Три-Вэ пожал плечами.
— Что с тобой? — тихо спросил Бад.
— Ничего.
— Дома неладно?
— Я же сказал: ничего!
— Просто интересуюсь. Может, тебе нужно повысить зарплату?
— Ты работаешь вовсе без зарплаты. С какой стати мне повышать?
— Слушай, мне это уже надоело! Все последние месяцы ты ведешь себя со мной так, будто тебя пчела в задницу ужалила!
Кто-то крикнул. Раздался ноющий звук хлыста. Четыре лошади, поднатужившись, пытались вытащить из глубокой грязи нефтяную цистерну.
— Извини, Бад, — пробормотал Три-Вэ. — Просто заработался. Не обращай внимания на то, что я тут вспылил.
Чувство вины переполняло его. Ему нужно было поговорить с Амелией наедине, но он знал, что это невозможно. Он не мог смотреть брату в глаза.
Немного забыться ему помогал только мир идей, его мечты. Мысль о локомотиве, работающем на нефти, которая возникла у него во время лившего в тот день дождя, не отпускала его до вечера. После ужина он остался в столовой, обставленной массивной мебелью, и стал нетерпеливо дожидаться, когда служанка закончит ходить взад-вперед, убирая со стола. Наконец она постелила на стол зеленую скатерть с уродливым узором, предохранявшую полировку стола.
Весь сгорбившись, Три-Вэ стал набрасывать эскиз. Он потерял чувство времени, но вскоре в дверях появилась зевающая Юта в ночной рубашке.
— Поздно уже, — с материнской заботой в голосе проговорила она.
После того вечера каждую свободную ночь Три-Вэ сидел за столом с зеленой скатертью, набрасывая на бумаги свои идеи, и рвал один неудачный проект за другим. Он досадовал на себя за недостаток навыков в черчении и механике. Пришлось штудировать книги по этим дисциплинам, которые он брал в публичной библиотеке, расположенной в здании городского муниципалитета. Он набросал сотню проектов, и большинство из них смял и выбросил в помойное ведро. Несколько листочков бумаги он сохранил и запер в нижнем ящике своего стола. Он всегда немного стеснялся своих идей. В январе ему пришла в голову одна из них, очень простая: впрыскивать нефть в топку локомотива.

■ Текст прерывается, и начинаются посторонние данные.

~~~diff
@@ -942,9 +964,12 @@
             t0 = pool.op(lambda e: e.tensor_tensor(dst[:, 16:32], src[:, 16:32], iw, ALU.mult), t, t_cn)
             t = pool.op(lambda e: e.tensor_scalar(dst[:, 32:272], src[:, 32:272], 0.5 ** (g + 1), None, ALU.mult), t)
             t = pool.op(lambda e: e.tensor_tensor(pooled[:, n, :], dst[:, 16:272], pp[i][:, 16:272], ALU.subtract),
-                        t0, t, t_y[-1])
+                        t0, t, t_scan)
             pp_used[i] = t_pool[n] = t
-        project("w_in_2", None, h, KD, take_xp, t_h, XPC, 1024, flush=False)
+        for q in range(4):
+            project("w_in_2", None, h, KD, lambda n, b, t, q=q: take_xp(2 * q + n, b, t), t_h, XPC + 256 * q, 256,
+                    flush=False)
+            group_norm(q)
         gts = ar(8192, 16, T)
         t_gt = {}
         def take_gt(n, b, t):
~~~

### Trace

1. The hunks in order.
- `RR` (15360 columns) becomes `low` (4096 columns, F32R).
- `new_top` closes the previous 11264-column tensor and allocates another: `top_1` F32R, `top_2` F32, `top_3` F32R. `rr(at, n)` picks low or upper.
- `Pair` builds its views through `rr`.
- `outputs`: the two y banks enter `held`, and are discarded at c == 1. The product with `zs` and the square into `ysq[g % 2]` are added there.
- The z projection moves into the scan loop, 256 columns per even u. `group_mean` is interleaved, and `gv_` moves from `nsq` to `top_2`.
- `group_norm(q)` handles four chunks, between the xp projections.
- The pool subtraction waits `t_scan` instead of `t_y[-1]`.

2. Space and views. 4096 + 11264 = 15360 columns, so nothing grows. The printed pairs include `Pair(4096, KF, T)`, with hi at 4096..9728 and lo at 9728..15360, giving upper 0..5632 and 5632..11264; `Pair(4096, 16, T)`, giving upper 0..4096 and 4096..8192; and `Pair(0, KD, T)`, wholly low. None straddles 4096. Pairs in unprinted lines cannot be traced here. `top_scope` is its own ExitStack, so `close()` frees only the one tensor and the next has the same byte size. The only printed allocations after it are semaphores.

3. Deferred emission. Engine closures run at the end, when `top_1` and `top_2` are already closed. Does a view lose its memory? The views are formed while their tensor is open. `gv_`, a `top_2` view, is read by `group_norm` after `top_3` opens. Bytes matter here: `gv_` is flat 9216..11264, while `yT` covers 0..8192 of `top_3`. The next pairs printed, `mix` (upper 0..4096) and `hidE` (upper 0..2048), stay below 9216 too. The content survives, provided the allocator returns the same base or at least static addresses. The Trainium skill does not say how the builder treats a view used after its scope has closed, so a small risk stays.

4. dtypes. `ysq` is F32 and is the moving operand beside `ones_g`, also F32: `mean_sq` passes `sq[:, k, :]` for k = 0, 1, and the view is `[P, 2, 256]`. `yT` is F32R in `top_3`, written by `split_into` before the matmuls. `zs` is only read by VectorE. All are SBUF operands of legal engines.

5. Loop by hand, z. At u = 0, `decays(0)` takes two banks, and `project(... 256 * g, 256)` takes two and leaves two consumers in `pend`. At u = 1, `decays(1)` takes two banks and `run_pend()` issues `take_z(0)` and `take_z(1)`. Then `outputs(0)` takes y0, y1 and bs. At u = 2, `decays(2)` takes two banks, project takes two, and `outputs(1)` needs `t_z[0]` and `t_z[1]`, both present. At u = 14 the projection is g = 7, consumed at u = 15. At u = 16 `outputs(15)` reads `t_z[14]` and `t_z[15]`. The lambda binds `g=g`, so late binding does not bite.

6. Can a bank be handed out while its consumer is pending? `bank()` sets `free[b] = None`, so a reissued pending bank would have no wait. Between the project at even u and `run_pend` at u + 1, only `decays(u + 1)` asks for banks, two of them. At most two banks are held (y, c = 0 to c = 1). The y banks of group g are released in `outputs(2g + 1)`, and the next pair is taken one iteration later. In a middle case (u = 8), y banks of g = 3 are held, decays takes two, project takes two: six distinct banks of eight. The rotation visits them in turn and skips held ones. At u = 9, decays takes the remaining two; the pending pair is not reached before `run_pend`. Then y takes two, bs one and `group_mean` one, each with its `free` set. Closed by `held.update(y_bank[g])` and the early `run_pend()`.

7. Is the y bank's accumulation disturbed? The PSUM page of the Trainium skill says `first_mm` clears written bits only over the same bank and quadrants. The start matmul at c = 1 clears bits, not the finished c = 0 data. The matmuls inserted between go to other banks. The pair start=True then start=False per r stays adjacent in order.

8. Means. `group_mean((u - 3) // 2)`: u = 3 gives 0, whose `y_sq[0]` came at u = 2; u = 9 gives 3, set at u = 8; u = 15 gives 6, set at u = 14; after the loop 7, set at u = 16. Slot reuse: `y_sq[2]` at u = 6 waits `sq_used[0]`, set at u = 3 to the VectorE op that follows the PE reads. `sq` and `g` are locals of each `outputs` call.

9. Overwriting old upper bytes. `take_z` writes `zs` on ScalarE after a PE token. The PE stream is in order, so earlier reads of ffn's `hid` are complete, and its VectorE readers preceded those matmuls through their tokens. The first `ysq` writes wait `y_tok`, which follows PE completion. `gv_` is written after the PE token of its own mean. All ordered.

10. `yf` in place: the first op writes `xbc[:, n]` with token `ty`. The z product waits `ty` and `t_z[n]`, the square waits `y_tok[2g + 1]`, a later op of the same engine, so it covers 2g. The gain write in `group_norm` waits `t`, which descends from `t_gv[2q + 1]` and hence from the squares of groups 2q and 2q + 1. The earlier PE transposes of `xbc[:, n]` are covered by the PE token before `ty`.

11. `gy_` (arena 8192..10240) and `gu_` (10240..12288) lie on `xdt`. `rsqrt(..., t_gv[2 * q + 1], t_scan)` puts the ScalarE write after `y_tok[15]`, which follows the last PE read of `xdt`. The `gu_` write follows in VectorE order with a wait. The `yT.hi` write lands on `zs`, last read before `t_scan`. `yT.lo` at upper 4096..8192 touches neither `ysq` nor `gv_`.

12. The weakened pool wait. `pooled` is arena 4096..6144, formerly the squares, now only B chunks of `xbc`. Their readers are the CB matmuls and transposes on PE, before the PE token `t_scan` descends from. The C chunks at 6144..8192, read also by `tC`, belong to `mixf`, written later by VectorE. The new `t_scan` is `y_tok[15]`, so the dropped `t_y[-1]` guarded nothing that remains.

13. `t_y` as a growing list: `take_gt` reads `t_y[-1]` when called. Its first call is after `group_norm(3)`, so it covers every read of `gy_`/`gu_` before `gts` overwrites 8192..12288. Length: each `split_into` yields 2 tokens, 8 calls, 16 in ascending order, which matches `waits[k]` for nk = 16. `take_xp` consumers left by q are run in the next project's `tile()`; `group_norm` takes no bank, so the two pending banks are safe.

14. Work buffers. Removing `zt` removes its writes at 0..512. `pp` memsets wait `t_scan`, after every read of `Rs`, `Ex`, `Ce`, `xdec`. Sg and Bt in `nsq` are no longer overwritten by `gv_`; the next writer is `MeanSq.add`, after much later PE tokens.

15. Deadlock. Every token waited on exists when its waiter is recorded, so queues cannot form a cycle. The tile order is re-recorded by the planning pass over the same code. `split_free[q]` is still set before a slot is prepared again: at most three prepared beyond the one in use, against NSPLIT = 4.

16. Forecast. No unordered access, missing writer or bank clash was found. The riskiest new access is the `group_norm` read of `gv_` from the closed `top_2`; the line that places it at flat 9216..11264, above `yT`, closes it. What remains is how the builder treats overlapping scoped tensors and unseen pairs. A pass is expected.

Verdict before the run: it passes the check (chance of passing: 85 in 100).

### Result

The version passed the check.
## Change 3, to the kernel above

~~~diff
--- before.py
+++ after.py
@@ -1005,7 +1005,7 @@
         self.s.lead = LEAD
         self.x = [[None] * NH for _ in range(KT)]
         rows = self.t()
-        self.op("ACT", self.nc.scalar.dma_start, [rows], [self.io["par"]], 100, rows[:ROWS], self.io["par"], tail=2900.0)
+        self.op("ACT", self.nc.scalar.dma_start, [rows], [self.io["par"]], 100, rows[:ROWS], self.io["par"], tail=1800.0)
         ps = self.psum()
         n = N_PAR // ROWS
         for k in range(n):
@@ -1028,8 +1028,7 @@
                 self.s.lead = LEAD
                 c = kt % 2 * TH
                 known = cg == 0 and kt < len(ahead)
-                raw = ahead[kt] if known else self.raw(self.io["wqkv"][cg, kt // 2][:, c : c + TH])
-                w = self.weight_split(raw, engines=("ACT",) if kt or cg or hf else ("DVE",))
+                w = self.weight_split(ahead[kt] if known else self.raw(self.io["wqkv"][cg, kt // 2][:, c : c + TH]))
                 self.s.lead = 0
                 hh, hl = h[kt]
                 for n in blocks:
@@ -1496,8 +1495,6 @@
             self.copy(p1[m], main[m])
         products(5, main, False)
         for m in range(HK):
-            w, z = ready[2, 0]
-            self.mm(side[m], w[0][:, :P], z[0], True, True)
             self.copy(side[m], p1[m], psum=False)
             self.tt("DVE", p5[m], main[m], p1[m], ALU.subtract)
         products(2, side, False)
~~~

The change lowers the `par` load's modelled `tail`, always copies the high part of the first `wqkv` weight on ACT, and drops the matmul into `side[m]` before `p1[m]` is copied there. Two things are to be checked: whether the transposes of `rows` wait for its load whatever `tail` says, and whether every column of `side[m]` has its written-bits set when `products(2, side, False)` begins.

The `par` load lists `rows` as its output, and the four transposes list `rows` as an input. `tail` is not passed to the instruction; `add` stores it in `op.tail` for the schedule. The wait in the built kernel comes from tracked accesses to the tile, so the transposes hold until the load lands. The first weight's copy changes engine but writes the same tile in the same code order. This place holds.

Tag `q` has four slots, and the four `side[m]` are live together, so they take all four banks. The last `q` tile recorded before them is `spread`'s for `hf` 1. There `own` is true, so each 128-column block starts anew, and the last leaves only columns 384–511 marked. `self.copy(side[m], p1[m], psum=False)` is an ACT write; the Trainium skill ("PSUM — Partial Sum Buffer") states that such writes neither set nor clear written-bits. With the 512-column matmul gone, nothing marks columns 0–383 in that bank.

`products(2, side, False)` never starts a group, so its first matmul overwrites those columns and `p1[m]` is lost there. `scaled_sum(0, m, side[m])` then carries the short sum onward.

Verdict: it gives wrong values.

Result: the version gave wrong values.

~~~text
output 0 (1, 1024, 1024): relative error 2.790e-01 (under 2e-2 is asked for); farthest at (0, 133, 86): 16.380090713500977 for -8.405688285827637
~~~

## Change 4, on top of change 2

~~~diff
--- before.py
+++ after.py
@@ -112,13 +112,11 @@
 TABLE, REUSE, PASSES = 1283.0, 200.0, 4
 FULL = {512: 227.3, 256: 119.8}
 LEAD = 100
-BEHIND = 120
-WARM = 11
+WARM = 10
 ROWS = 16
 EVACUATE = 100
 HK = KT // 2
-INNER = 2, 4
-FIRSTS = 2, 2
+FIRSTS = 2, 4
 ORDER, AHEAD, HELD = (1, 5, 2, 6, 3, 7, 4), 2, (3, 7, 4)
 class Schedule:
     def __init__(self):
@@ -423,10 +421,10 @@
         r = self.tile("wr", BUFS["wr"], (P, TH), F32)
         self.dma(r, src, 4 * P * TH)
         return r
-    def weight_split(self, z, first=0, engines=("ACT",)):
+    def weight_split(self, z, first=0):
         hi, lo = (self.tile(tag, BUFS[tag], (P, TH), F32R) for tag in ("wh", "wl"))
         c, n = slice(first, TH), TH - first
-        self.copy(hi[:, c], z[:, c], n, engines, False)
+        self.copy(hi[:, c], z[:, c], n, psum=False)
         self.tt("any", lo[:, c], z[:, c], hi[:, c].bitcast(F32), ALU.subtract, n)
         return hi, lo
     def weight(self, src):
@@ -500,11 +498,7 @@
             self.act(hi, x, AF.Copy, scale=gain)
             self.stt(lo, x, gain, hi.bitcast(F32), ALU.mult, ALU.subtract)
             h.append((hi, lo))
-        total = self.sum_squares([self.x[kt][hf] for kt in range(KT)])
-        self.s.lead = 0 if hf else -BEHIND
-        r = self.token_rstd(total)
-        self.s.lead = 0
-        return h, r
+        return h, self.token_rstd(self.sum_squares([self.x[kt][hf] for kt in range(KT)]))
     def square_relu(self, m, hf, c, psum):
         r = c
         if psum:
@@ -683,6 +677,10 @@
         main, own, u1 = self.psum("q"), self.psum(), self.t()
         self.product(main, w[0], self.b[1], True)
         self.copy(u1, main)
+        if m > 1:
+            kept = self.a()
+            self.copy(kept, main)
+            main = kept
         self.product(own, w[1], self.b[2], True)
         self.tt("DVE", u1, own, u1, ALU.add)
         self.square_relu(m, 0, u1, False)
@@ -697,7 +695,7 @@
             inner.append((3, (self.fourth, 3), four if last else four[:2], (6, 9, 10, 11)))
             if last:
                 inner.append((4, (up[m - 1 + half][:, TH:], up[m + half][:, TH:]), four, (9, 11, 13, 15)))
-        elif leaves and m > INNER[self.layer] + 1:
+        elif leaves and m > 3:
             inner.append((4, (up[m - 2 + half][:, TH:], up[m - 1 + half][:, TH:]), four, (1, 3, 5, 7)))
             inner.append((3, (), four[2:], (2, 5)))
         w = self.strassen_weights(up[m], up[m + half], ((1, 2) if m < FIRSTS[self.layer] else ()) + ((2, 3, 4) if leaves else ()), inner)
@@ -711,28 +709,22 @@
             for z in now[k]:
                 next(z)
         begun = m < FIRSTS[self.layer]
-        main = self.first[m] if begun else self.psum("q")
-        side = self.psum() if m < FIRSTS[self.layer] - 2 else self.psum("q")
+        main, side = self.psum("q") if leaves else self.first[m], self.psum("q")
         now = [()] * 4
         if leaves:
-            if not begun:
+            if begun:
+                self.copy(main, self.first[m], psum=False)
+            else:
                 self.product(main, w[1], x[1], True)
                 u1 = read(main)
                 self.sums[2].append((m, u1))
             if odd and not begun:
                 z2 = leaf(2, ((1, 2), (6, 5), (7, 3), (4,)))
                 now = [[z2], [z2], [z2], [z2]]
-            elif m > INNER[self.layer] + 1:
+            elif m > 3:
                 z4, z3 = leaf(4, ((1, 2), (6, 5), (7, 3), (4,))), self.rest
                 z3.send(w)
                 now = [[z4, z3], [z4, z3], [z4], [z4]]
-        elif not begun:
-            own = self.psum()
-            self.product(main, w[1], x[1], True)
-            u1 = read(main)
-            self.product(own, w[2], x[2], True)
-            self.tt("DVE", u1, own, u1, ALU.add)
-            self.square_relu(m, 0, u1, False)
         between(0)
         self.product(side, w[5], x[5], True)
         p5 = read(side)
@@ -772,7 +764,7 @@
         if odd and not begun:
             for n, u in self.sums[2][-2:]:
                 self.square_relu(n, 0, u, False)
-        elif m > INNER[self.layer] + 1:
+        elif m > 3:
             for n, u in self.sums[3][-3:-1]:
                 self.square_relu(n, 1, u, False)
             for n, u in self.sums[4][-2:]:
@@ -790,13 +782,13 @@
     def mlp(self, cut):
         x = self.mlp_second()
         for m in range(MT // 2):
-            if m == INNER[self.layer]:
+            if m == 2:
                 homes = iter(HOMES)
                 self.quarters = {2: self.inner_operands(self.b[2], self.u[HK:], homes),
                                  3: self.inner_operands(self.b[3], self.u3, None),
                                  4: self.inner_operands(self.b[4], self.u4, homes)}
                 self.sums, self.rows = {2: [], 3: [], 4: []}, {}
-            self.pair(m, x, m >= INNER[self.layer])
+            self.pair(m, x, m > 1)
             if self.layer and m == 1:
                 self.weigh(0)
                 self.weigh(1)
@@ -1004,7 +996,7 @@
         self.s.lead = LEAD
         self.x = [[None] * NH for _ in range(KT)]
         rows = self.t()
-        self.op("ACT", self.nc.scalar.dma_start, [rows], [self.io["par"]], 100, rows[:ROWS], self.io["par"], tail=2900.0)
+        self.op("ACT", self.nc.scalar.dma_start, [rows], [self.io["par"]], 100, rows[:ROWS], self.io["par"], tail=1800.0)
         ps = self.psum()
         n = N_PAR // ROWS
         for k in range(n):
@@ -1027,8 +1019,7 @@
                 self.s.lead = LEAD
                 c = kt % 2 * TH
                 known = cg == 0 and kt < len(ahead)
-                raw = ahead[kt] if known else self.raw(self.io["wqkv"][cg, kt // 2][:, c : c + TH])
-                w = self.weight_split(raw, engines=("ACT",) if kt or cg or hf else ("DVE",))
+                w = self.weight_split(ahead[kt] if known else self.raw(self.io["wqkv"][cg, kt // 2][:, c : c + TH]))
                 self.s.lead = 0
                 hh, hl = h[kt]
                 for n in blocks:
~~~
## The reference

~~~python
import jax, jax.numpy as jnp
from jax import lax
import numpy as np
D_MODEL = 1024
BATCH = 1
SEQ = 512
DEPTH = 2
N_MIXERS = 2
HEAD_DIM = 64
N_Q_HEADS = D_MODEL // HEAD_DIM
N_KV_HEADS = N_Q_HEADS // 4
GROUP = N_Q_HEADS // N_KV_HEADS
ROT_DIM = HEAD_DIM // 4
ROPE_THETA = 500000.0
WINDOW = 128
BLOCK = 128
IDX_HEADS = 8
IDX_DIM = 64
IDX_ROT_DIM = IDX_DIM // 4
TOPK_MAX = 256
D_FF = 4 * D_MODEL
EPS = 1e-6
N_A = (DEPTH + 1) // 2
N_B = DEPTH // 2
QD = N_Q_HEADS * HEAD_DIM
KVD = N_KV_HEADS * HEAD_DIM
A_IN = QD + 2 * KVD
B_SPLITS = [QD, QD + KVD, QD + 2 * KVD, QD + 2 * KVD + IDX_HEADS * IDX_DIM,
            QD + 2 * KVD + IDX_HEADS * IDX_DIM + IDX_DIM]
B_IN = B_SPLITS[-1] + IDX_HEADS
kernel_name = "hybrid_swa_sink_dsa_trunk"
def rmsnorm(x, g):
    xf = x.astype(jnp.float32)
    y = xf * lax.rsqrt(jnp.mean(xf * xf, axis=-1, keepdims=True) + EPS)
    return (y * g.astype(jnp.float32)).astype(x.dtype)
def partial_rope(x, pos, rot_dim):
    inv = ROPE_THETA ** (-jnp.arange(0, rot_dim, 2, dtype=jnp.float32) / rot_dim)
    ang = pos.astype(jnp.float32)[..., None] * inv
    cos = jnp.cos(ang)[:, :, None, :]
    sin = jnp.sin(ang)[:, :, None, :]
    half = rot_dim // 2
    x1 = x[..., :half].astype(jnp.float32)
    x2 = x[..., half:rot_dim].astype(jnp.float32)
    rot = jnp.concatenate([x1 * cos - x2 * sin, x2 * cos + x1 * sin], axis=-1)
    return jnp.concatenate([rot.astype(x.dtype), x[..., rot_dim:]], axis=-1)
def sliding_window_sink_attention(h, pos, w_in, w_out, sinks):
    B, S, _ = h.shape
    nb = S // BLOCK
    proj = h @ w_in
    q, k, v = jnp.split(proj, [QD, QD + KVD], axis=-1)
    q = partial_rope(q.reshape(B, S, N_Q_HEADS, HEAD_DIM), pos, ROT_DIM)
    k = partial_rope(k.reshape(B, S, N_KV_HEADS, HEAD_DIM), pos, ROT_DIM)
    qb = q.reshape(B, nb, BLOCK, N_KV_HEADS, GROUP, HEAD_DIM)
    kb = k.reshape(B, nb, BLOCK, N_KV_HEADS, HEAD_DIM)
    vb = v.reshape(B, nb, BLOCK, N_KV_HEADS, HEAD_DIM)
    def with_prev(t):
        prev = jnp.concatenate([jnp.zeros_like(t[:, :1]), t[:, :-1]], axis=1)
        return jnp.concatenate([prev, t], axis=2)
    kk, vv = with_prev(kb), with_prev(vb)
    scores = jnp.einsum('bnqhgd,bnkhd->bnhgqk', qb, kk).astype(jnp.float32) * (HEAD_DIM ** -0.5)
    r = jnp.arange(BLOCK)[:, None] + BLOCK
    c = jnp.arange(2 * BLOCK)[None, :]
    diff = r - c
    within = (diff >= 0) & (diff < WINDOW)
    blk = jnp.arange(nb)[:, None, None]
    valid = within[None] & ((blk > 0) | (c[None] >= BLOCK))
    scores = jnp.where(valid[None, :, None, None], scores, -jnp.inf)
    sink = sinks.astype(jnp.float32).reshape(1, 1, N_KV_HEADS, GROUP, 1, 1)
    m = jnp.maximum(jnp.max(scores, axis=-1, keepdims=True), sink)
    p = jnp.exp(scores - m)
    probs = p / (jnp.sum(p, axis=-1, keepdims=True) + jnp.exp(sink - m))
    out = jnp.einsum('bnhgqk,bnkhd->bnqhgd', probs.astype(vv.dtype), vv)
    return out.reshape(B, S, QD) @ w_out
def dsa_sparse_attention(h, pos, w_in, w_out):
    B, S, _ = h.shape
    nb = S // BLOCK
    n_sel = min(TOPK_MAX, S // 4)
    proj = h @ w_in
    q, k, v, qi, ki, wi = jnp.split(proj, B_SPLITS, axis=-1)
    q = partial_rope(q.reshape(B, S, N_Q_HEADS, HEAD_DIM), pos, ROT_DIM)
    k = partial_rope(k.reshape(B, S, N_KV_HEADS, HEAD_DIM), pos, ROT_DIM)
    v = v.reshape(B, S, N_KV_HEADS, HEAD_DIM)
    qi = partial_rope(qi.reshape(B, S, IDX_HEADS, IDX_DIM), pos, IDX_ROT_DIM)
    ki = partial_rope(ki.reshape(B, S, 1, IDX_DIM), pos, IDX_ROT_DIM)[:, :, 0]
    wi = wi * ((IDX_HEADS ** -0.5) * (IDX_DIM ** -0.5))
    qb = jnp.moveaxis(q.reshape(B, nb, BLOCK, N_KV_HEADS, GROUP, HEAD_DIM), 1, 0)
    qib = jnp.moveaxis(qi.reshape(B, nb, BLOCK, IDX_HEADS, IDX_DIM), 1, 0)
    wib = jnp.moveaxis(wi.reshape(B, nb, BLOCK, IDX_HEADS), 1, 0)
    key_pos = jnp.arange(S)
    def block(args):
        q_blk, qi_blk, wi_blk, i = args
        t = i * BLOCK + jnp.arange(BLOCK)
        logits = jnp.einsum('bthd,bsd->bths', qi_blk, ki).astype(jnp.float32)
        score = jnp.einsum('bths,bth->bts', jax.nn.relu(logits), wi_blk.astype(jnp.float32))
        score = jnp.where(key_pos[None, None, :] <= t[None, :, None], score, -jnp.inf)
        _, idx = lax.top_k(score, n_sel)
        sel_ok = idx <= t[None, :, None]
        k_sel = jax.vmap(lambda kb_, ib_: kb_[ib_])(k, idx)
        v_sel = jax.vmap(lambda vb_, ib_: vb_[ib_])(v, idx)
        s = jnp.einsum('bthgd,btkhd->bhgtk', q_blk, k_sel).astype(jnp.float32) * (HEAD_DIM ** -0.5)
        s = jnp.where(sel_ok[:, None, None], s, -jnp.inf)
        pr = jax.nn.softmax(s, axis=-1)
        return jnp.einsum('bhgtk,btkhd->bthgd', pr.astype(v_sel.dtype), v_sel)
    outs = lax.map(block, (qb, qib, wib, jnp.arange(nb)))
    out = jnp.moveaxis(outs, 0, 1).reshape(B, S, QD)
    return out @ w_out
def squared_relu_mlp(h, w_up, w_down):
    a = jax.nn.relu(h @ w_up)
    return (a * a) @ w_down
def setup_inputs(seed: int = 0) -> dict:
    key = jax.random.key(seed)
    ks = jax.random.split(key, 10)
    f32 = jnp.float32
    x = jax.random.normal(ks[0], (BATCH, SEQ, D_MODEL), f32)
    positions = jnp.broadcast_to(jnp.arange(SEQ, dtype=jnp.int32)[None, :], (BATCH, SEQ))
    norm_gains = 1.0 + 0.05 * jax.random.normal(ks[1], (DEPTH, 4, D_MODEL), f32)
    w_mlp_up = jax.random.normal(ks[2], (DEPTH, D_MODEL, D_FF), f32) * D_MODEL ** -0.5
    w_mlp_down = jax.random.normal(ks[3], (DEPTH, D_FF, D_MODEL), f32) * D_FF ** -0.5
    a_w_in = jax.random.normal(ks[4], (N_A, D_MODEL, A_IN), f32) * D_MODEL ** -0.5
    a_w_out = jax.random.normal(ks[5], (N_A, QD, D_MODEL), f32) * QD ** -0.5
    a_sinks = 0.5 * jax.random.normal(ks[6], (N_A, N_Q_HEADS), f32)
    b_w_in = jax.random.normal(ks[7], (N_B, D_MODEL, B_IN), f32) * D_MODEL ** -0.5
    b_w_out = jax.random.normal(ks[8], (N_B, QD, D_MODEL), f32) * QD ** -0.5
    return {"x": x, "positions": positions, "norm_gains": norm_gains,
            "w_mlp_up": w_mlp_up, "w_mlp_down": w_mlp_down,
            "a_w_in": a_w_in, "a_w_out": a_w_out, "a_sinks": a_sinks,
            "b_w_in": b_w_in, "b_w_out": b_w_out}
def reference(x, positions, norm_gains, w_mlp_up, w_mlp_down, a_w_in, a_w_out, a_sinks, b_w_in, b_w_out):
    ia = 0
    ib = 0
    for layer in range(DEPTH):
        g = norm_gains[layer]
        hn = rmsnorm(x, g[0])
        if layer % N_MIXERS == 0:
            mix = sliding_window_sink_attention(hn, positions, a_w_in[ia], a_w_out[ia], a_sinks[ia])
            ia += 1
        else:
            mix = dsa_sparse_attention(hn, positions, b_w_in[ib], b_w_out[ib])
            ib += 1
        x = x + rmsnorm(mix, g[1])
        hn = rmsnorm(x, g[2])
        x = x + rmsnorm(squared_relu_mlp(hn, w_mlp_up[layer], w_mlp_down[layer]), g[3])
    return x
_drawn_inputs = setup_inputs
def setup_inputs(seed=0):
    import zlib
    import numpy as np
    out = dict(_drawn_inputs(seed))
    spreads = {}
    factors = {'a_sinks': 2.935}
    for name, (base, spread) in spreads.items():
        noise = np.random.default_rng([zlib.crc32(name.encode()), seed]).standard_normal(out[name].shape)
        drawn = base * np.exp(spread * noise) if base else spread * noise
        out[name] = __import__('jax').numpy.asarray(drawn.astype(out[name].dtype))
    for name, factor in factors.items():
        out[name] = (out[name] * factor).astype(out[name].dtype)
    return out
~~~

Как только Три-Вэ, приложив максимум умения, подготовил чертежи, он решил показать их Баду. Он мог бы отнести их на участок. Однако вместо этого решил пойти в дом на Банкер-хилл в тот час, когда, как ему было известно, Амелия будет одна.
Глава двенадцатая
Ветер Санта-Ана налетает из пустыни Сонора, словно из зева гигантской печи. Горящий и злой, он метет по каньонам и долинам, высушивая заросли чапараля на холмах и цитрусовые сады, выжигает траву до тех пор, пока не пожелтеет и не высохнет каждая былинка. Небо становится неестественно ясным, синева его нестерпима для глаз, воздух настолько прозрачен, что трудно ориентироваться на расстоянии. Ветер валит деревья, телеграфные и телефонные столбы, сметает черепицу с крыш. Обожженная земля принимает бесформенные очертания, действуя раздражающе на глаза и на нервы.